Upon the musical comb, the fast treble notes are sounded furthest from the centre and the slower bass notes nearest the centre. Many comb variants were manufactured, including a single comb on smaller instruments, and duplex combs (simultaneous strike) on mid-sized examples of 11-inch-diameter and 15.5-inch-diameter instruments. Most larger twin-combed examples had alternate strike although other manufacturers, notably Symphonion, produced large size instruments with duplex combs.

===Motor===
Almost without exception, all Polyphons are powered by a hand-wound clockwork motor. Polyphon may have devised an electric motor variant of a large coin-operated model in the latter days of production, but to date, no known original examples exist. The motor has an output drive dog, which is a circular component with round-topped dowels arrange to fit the holes in the discs. Discs of small diameter have two centrally located holes (centre drive), while larger discs had a series of holes around the periphery (peripheral drive).

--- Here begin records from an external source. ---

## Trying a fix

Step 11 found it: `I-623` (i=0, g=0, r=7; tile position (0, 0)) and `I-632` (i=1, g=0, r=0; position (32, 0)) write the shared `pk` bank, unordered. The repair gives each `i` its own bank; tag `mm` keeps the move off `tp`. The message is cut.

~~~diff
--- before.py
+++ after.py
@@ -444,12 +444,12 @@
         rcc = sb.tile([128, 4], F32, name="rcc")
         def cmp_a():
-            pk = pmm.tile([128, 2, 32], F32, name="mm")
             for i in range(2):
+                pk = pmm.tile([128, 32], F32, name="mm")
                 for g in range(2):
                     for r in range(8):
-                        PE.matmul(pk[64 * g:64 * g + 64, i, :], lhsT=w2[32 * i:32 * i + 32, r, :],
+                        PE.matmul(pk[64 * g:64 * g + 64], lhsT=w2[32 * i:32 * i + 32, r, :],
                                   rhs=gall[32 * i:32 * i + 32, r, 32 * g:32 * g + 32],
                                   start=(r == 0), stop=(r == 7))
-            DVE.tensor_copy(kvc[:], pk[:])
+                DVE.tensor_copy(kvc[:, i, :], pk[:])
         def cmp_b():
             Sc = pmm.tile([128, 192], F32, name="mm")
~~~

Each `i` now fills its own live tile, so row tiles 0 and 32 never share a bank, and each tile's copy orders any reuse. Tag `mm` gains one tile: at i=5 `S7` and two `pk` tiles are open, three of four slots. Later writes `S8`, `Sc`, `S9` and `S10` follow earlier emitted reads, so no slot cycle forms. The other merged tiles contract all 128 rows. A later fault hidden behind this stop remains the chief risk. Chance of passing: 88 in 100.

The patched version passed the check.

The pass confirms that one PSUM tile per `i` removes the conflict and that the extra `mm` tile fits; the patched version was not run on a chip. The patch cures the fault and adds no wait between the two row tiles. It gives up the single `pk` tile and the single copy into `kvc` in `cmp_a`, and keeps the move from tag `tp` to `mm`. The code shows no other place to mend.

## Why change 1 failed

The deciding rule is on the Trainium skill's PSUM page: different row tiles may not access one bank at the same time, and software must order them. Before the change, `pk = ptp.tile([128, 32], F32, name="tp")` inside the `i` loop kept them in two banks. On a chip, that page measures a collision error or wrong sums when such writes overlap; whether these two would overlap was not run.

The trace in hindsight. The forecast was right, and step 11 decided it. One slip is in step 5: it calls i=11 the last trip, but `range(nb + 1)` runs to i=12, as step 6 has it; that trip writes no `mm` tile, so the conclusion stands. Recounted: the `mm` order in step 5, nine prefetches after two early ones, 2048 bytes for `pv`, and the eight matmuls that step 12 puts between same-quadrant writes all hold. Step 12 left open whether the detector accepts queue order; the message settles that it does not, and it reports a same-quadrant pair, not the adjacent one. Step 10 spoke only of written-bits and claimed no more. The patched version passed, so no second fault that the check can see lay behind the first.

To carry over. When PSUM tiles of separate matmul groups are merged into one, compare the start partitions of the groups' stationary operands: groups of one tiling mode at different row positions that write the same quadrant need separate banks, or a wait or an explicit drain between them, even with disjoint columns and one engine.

During operation, a disc is placed on the centre post, or centre boss, a pressure bar goes over the disc to hold it in place and the drive dog revolves the disc. The playing time for each disc varies, dependent upon the diameter. For example, the running time of a 19.5/8 inch-diameter disc (50 cm) is about 1 minute and 50 seconds.

===Modern availability===
Numerous sizes of Polyphons and associated discs were produced, with the diameters ranging from 6 inches to 24.5 inches. It is possible to purchase new discs, currently manufactured in the UK by Renaissance Discs, for every size of Polyphon originally produced. Originals have survived in relatively large numbers, and are often available on internet sales sites.

==Polyphon Musik==

Polyphon disc records and machines followed in Germany 1905 and in England in June 1908. The trade mark was registered in Britain in 1900. Earlier Polyphon overstamped their place of origin.
Polyphon as a label was founded in Leipzig on 8 September 1908 (registered Nr. 110347). In England their Klingsor Records label were repressed under Polyphon around 1910. In June 1913 the label was changed to Pilot.

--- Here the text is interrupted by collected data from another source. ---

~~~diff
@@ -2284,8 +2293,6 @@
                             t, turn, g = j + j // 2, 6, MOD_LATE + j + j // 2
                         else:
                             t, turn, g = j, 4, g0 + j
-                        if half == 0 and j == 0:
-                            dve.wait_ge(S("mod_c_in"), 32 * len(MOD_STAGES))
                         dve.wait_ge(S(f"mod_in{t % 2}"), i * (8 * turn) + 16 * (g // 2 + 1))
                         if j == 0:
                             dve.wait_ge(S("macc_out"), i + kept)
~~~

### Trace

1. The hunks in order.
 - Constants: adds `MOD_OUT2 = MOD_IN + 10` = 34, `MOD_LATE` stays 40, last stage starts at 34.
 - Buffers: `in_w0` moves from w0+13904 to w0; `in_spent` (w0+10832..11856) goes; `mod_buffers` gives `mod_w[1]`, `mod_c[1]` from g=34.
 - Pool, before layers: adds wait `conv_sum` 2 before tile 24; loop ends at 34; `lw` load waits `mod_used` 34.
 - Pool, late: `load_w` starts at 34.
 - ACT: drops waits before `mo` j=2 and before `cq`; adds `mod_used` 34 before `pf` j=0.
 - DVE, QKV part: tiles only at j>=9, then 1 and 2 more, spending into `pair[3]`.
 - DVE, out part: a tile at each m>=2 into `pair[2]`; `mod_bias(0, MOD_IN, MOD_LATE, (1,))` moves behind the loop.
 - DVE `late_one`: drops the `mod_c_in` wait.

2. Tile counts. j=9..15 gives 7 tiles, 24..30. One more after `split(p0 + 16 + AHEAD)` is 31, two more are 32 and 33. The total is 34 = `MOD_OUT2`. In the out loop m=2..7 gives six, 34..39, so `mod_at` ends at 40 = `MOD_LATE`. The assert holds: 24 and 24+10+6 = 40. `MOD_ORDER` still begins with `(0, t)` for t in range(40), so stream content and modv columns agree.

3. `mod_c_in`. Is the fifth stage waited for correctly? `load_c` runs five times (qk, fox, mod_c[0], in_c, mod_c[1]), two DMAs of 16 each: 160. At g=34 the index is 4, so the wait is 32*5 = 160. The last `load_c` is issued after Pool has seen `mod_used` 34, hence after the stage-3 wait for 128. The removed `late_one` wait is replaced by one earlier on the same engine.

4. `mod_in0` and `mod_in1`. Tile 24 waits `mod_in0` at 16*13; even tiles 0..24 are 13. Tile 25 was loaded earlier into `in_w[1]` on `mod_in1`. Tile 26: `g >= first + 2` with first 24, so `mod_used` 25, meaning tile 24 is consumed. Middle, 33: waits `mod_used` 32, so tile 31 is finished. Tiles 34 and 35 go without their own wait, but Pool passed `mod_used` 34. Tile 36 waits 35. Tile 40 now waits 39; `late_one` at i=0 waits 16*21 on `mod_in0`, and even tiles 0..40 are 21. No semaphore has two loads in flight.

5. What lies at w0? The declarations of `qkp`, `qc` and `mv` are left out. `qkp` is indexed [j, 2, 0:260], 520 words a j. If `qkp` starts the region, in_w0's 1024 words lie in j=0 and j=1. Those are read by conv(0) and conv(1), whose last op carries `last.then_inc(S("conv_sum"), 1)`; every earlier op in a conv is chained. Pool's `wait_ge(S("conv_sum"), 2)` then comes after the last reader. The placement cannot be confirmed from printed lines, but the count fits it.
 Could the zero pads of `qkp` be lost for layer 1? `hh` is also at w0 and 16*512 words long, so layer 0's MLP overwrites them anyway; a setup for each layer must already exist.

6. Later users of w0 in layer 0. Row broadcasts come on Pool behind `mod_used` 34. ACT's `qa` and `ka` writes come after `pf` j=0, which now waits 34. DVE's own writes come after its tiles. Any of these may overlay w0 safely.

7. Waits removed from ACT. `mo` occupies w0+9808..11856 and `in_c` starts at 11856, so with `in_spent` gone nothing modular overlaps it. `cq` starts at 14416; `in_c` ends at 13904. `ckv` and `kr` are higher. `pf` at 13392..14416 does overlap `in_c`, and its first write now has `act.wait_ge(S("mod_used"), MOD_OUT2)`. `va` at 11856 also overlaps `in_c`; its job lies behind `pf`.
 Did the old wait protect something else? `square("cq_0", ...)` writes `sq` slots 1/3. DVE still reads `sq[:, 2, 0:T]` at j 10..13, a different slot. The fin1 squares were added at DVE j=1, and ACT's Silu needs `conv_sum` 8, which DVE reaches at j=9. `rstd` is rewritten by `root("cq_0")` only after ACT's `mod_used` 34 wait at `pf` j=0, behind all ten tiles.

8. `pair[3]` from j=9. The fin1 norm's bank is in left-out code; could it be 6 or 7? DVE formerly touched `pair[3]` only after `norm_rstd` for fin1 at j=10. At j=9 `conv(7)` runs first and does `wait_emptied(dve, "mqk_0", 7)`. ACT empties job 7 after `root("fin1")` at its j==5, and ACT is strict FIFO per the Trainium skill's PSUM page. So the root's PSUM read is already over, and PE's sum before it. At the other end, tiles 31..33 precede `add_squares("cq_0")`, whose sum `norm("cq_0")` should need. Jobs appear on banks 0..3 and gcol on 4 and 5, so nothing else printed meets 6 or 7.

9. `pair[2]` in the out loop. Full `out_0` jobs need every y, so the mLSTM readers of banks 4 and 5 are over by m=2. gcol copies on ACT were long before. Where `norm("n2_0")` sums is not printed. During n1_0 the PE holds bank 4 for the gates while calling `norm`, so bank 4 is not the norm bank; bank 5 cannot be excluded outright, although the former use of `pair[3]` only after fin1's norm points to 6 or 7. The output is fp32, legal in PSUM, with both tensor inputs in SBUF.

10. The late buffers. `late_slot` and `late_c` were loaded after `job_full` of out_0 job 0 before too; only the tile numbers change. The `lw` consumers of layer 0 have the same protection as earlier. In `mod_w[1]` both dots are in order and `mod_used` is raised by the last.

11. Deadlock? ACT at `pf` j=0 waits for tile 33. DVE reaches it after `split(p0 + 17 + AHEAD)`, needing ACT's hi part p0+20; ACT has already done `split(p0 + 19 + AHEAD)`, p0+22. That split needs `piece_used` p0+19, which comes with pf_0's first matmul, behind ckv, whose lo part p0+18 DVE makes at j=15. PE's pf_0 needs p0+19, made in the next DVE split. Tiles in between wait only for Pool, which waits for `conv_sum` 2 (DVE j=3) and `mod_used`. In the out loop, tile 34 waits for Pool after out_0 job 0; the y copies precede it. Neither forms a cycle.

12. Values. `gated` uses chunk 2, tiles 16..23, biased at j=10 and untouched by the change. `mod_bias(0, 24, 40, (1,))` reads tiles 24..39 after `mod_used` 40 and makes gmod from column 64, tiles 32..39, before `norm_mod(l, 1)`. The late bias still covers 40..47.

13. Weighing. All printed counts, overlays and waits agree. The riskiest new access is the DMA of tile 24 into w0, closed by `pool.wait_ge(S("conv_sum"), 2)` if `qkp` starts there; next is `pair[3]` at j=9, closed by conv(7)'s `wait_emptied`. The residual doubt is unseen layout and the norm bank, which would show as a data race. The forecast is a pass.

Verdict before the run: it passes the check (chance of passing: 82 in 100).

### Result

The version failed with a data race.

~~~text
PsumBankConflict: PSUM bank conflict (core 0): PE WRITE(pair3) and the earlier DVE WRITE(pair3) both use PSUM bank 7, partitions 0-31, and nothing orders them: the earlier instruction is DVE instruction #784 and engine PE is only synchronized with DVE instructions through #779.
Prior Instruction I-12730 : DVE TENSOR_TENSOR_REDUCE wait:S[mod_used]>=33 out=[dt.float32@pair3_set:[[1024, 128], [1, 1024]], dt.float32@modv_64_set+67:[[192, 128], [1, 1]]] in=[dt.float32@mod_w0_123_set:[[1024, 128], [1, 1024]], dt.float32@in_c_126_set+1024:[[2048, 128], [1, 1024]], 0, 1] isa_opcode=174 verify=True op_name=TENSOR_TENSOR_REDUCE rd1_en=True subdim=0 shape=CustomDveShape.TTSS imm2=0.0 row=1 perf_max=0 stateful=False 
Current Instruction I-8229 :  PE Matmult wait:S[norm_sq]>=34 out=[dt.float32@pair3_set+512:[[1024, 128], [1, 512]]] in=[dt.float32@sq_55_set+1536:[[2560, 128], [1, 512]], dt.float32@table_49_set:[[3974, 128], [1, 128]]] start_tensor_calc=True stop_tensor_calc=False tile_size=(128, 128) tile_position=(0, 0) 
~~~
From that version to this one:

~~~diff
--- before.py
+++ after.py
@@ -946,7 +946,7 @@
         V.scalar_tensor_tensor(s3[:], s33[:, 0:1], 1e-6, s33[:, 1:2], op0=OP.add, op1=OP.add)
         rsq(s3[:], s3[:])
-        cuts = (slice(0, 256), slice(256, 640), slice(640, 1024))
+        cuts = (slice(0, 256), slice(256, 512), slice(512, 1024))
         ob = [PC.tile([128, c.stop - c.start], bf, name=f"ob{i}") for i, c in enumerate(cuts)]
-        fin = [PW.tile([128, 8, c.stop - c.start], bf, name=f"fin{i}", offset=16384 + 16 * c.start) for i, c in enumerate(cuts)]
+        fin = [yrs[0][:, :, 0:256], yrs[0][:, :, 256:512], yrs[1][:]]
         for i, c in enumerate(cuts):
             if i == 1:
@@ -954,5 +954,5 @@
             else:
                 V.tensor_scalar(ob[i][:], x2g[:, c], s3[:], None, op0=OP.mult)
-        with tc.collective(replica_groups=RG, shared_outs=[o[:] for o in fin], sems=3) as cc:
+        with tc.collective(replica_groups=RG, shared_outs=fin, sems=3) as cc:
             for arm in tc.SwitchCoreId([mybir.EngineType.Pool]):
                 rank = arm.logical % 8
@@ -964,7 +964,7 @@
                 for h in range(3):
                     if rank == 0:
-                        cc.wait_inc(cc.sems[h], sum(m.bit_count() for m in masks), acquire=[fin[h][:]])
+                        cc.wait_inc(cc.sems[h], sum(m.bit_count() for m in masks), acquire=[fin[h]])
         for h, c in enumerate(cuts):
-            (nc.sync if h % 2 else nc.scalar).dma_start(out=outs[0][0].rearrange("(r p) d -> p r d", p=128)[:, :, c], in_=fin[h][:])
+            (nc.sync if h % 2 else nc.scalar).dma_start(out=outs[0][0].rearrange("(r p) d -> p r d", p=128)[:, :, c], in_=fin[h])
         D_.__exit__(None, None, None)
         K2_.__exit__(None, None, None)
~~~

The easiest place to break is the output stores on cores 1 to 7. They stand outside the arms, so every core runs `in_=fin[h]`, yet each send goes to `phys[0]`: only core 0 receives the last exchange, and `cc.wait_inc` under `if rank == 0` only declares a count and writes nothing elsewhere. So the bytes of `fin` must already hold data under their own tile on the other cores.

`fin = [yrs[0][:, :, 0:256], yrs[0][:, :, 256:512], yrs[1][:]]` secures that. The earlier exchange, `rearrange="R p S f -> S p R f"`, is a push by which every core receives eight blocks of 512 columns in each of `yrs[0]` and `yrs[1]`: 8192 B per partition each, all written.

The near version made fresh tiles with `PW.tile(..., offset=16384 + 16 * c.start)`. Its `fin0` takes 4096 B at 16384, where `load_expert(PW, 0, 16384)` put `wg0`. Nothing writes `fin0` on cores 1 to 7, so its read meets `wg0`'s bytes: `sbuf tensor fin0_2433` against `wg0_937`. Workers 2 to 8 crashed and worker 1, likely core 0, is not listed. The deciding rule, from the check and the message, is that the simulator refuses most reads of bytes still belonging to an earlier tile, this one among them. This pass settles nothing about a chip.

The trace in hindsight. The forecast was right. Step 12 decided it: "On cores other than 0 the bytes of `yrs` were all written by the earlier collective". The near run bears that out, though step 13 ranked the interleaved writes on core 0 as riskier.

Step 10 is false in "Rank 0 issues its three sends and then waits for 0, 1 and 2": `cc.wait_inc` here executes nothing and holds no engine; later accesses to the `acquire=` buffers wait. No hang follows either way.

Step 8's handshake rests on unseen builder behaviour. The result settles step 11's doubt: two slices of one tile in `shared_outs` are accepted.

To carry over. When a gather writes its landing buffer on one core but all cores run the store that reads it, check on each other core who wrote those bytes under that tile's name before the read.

Polydor label was founded 2 April 1913 in Leipzig and registered on 25 July 1914 (Nr. 316613).
For example, Polyphon Musikwerke entered into Persian market in 1927. In 1927 Polyphon Musikwerke recorded 200 matrices in Iraq followed by making 600 recordings in Tehran. Their agent the Hakkak company opened shops in Baghdad, Tehran and Kermanshah.
Polyphon Musik and Polyphon Record had unique issue series in 36 countries or areas within decades.
In 1931 agreement with Polyphon gave for Decca exclusive British licence to records on this label.

Since 1946 Polydor has been the popular music arm, while the new Deutsche Grammophon Gesellschaft label was going to be a classical music label in 1949. The previous used label Grammophon was disbanded.